Online Documentation

You can find the latest Spark documentation, including a programming guide, on the project web page and project wiki. This README file only contains basic setup instructions.

Building Spark

Spark is built using Apache Maven. To build Spark and its example programs, run:

build/mvn -DskipTests clean package

(You do not need to do this if you downloaded a pre-built package.) More detailed documentation is available from the project site, at "Building Spark". For developing Spark using an IDE, see Eclipse and IntelliJ.

Interactive Scala Shell

The easiest way to start using Spark is through the Scala shell:

./bin/spark-shell

Try the following command, which should return 1000:

scala> sc.parallelize(1 to 1000).count()

Interactive Python Shell

Alternatively, if you prefer Python, you can use the Python shell:

./bin/pyspark

And run the following command, which should also return 1000:

>>> sc.parallelize(range(1000)).count()

Example Programs

Spark also comes with several sample programs in the examples directory.

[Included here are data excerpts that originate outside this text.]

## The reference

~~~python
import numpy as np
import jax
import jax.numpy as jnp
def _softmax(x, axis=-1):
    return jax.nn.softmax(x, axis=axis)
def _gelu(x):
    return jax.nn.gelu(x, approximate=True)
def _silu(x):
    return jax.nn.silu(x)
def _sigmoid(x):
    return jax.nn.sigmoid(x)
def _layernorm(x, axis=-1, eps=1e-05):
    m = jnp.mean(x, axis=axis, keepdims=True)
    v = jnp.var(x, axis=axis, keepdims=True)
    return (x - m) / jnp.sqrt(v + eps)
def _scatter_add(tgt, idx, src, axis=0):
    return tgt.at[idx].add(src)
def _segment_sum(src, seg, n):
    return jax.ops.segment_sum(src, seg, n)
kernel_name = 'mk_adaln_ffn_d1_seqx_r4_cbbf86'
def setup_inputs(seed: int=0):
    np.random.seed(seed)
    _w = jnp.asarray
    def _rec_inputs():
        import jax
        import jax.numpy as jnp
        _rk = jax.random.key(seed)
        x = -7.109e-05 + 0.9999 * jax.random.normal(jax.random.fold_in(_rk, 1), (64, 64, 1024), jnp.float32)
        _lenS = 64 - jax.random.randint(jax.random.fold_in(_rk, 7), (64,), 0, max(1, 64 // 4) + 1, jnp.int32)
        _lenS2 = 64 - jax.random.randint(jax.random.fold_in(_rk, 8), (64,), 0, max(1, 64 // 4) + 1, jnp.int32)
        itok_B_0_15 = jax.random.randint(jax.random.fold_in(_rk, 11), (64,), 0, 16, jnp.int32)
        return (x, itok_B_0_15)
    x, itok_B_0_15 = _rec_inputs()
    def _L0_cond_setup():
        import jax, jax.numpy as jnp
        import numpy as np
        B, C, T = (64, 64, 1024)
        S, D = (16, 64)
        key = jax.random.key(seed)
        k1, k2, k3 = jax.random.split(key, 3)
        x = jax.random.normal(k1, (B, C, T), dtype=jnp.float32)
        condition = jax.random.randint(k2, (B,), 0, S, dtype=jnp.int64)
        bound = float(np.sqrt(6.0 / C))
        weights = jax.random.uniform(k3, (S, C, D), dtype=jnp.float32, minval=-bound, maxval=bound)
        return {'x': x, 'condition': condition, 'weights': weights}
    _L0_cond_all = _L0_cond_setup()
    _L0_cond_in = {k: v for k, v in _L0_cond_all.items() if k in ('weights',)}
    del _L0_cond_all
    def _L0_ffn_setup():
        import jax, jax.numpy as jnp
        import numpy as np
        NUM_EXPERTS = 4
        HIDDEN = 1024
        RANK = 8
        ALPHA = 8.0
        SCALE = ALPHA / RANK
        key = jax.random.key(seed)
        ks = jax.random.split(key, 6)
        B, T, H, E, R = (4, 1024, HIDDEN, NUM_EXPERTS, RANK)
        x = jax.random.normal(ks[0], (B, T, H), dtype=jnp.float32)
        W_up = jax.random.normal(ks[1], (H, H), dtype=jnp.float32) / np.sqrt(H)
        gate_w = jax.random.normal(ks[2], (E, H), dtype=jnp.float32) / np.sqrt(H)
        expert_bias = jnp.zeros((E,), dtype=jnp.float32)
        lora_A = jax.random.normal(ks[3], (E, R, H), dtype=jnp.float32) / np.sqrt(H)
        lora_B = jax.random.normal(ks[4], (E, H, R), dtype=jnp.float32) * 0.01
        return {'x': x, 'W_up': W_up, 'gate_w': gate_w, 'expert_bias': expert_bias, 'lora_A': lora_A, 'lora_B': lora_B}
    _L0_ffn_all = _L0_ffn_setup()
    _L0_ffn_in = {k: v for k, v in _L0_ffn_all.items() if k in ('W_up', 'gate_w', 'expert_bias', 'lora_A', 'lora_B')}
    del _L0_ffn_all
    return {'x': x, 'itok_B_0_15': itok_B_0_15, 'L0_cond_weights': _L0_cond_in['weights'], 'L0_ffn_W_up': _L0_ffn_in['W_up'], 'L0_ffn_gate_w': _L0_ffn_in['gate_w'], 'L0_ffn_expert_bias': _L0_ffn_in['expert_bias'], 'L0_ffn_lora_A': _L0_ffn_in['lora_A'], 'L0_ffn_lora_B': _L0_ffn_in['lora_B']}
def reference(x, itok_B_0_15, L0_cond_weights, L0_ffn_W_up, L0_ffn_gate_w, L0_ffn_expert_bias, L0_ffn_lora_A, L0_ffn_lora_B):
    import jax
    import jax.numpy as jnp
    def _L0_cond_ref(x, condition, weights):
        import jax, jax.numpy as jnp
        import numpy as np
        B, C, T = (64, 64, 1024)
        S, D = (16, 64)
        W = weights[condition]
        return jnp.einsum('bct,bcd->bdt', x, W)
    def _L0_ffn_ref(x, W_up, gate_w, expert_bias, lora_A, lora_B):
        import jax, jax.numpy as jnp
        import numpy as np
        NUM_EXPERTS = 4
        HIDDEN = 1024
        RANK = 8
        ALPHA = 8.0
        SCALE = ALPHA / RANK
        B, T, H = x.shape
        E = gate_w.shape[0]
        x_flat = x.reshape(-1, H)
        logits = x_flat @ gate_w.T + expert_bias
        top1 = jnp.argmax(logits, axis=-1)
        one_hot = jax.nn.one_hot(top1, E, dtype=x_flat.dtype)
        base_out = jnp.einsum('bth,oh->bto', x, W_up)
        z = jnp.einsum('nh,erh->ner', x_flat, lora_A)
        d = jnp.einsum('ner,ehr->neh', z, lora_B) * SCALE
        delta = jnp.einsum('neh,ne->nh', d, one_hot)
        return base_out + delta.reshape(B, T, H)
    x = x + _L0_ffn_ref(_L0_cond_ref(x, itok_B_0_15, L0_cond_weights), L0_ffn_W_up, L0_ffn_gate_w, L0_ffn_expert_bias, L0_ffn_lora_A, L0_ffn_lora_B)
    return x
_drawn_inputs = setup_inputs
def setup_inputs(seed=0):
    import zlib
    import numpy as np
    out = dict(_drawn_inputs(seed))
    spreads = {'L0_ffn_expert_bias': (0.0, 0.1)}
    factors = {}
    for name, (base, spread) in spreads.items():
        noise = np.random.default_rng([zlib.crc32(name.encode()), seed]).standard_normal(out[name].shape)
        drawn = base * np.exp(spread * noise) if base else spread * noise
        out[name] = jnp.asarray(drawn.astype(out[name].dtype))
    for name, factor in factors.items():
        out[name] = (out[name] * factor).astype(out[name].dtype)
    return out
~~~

To run one of them, use ./bin/run-example <class> [params]. For example:

./bin/run-example SparkPi

will run the Pi example locally.

You can set the MASTER environment variable when running examples to submit examples to a cluster. This can be a mesos:// or spark:// URL, "yarn" to run on YARN, and "local" to run locally with one thread, or "local[N]" to run locally with N threads. You can also use an abbreviated class name if the class is in the examples package. For instance:

MASTER=spark://host:7077 ./bin/run-example SparkPi

Many of the example programs print usage help if no params are given.

Running Tests

Testing first requires building Spark. Once Spark is built, tests can be run using:

./dev/run-tests

Please see the guidance on how to run tests for a module, or individual tests.

A Note About Hadoop Versions

Spark uses the Hadoop core library to talk to HDFS and other Hadoop-supported storage systems. Because the protocols have changed in different versions of Hadoop, you must build Spark against the same version that your cluster runs.

Please refer to the build documentation at "Specifying the Hadoop Version" for detailed guidance on building for a particular distribution of Hadoop, including building for particular Hive and Hive Thriftserver distributions.

Configuration

Please refer to the Configuration Guide in the online documentation for an overview on how to configure Spark.